| Exercise description |
Beneath this task is a listing; retype all of it exactly.

| Extracted data |
+ + + +
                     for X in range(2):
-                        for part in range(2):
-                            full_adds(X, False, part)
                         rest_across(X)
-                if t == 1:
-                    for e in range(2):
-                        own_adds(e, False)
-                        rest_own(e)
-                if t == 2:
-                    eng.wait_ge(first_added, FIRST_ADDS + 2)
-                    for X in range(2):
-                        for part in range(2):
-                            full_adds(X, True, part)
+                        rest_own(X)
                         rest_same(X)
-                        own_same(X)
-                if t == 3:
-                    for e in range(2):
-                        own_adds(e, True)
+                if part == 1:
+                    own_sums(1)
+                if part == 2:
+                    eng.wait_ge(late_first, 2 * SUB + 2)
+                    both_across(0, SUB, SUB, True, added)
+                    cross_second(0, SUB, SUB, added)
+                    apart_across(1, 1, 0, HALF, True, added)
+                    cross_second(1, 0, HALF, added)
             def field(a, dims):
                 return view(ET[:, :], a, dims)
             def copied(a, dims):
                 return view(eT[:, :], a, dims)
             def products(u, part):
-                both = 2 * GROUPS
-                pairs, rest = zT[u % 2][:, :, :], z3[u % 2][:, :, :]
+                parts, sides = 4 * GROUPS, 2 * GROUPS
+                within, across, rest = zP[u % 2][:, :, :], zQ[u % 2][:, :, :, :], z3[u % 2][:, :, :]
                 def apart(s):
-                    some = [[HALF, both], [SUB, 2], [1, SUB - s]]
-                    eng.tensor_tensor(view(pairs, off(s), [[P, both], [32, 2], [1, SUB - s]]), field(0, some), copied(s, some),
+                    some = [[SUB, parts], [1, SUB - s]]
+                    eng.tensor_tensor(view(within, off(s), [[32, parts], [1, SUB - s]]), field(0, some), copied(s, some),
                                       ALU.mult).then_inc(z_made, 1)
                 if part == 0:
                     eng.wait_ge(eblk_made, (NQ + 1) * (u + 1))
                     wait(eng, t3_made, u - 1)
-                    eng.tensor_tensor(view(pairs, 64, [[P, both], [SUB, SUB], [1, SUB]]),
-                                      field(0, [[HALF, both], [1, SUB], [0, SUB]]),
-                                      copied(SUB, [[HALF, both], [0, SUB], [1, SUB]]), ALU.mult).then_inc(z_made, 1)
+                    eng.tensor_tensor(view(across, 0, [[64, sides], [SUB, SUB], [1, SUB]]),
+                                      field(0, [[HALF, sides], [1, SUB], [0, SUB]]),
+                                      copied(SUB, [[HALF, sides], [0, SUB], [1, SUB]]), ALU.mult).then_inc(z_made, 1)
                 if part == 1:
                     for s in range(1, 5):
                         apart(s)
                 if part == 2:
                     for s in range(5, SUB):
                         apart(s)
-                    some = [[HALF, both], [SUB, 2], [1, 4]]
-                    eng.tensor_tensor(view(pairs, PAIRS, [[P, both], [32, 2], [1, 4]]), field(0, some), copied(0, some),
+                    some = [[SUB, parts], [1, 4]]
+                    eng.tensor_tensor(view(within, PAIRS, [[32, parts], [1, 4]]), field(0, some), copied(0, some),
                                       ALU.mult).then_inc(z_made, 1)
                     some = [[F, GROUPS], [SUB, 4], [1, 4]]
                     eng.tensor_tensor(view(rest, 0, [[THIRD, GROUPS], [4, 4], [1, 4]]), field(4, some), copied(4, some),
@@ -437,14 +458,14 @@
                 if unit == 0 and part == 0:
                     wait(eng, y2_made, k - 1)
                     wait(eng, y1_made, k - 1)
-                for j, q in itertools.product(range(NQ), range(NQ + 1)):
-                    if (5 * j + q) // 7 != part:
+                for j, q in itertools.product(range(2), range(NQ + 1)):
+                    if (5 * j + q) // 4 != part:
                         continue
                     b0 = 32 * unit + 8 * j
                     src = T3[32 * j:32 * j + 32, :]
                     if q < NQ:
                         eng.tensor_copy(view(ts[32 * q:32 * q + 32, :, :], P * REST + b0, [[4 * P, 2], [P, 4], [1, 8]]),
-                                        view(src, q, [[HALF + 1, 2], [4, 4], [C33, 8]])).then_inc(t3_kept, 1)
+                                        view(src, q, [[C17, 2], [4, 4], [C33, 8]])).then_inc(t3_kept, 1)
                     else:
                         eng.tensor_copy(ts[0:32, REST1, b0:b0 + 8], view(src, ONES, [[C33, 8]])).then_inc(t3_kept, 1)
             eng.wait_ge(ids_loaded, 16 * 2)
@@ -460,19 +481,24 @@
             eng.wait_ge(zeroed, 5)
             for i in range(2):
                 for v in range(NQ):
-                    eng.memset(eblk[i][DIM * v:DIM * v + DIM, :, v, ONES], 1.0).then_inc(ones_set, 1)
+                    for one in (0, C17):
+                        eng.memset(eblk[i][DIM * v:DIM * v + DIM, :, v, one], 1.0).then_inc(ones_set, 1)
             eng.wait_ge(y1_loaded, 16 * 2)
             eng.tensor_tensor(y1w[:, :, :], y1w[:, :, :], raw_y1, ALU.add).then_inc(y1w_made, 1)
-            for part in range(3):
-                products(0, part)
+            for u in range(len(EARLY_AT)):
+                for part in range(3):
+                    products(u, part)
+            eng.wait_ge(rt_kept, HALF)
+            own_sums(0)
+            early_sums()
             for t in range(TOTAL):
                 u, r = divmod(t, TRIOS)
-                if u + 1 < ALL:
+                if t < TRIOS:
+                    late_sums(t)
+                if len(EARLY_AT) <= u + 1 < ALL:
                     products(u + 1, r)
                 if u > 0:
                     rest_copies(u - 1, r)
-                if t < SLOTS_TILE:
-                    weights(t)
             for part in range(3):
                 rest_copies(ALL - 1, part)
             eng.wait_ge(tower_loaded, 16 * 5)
+ + + +
| Final answer |
                     for X in range(2):
-                        for part in range(2):
-                            full_adds(X, False, part)
                         rest_across(X)
-                if t == 1:
-                    for e in range(2):
-                        own_adds(e, False)
-                        rest_own(e)
-                if t == 2:
-                    eng.wait_ge(first_added, FIRST_ADDS + 2)
-                    for X in range(2):
-                        for part in range(2):
-                            full_adds(X, True, part)
+                        rest_own(X)
                         rest_same(X)
-                        own_same(X)
-                if t == 3:
-                    for e in range(2):
-                        own_adds(e, True)
+                if part == 1:
+                    own_sums(1)
+                if part == 2:
+                    eng.wait_ge(late_first, 2 * SUB + 2)
+                    both_across(0, SUB, SUB, True, added)
+                    cross_second(0, SUB, SUB, added)
+                    apart_across(1, 1, 0, HALF, True, added)
+                    cross_second(1, 0, HALF, added)
             def field(a, dims):
                 return view(ET[:, :], a, dims)
             def copied(a, dims):
                 return view(eT[:, :], a, dims)
             def products(u, part):
-                both = 2 * GROUPS
-                pairs, rest = zT[u % 2][:, :, :], z3[u % 2][:, :, :]
+                parts, sides = 4 * GROUPS, 2 * GROUPS
+                within, across, rest = zP[u % 2][:, :, :], zQ[u % 2][:, :, :, :], z3[u % 2][:, :, :]
                 def apart(s):
-                    some = [[HALF, both], [SUB, 2], [1, SUB - s]]
-                    eng.tensor_tensor(view(pairs, off(s), [[P, both], [32, 2], [1, SUB - s]]), field(0, some), copied(s, some),
+                    some = [[SUB, parts], [1, SUB - s]]
+                    eng.tensor_tensor(view(within, off(s), [[32, parts], [1, SUB - s]]), field(0, some), copied(s, some),
                                       ALU.mult).then_inc(z_made, 1)
                 if part == 0:
                     eng.wait_ge(eblk_made, (NQ + 1) * (u + 1))
                     wait(eng, t3_made, u - 1)
-                    eng.tensor_tensor(view(pairs, 64, [[P, both], [SUB, SUB], [1, SUB]]),
-                                      field(0, [[HALF, both], [1, SUB], [0, SUB]]),
-                                      copied(SUB, [[HALF, both], [0, SUB], [1, SUB]]), ALU.mult).then_inc(z_made, 1)
+                    eng.tensor_tensor(view(across, 0, [[64, sides], [SUB, SUB], [1, SUB]]),
+                                      field(0, [[HALF, sides], [1, SUB], [0, SUB]]),
+                                      copied(SUB, [[HALF, sides], [0, SUB], [1, SUB]]), ALU.mult).then_inc(z_made, 1)
                 if part == 1:
                     for s in range(1, 5):
                         apart(s)
                 if part == 2:
                     for s in range(5, SUB):
                         apart(s)
-                    some = [[HALF, both], [SUB, 2], [1, 4]]
-                    eng.tensor_tensor(view(pairs, PAIRS, [[P, both], [32, 2], [1, 4]]), field(0, some), copied(0, some),
+                    some = [[SUB, parts], [1, 4]]
+                    eng.tensor_tensor(view(within, PAIRS, [[32, parts], [1, 4]]), field(0, some), copied(0, some),
                                       ALU.mult).then_inc(z_made, 1)
                     some = [[F, GROUPS], [SUB, 4], [1, 4]]
                     eng.tensor_tensor(view(rest, 0, [[THIRD, GROUPS], [4, 4], [1, 4]]), field(4, some), copied(4, some),
@@ -437,14 +458,14 @@
                 if unit == 0 and part == 0:
                     wait(eng, y2_made, k - 1)
                     wait(eng, y1_made, k - 1)
-                for j, q in itertools.product(range(NQ), range(NQ + 1)):
-                    if (5 * j + q) // 7 != part:
+                for j, q in itertools.product(range(2), range(NQ + 1)):
+                    if (5 * j + q) // 4 != part:
                         continue
                     b0 = 32 * unit + 8 * j
                     src = T3[32 * j:32 * j + 32, :]
                     if q < NQ:
                         eng.tensor_copy(view(ts[32 * q:32 * q + 32, :, :], P * REST + b0, [[4 * P, 2], [P, 4], [1, 8]]),
-                                        view(src, q, [[HALF + 1, 2], [4, 4], [C33, 8]])).then_inc(t3_kept, 1)
+                                        view(src, q, [[C17, 2], [4, 4], [C33, 8]])).then_inc(t3_kept, 1)
                     else:
                         eng.tensor_copy(ts[0:32, REST1, b0:b0 + 8], view(src, ONES, [[C33, 8]])).then_inc(t3_kept, 1)
             eng.wait_ge(ids_loaded, 16 * 2)
@@ -460,19 +481,24 @@
             eng.wait_ge(zeroed, 5)
             for i in range(2):
                 for v in range(NQ):
-                    eng.memset(eblk[i][DIM * v:DIM * v + DIM, :, v, ONES], 1.0).then_inc(ones_set, 1)
+                    for one in (0, C17):
+                        eng.memset(eblk[i][DIM * v:DIM * v + DIM, :, v, one], 1.0).then_inc(ones_set, 1)
             eng.wait_ge(y1_loaded, 16 * 2)
             eng.tensor_tensor(y1w[:, :, :], y1w[:, :, :], raw_y1, ALU.add).then_inc(y1w_made, 1)
-            for part in range(3):
-                products(0, part)
+            for u in range(len(EARLY_AT)):
+                for part in range(3):
+                    products(u, part)
+            eng.wait_ge(rt_kept, HALF)
+            own_sums(0)
+            early_sums()
             for t in range(TOTAL):
                 u, r = divmod(t, TRIOS)
-                if u + 1 < ALL:
+                if t < TRIOS:
+                    late_sums(t)
+                if len(EARLY_AT) <= u + 1 < ALL:
                     products(u + 1, r)
                 if u > 0:
                     rest_copies(u - 1, r)
-                if t < SLOTS_TILE:
-                    weights(t)
             for part in range(3):
                 rest_copies(ALL - 1, part)
             eng.wait_ge(tower_loaded, 16 * 5)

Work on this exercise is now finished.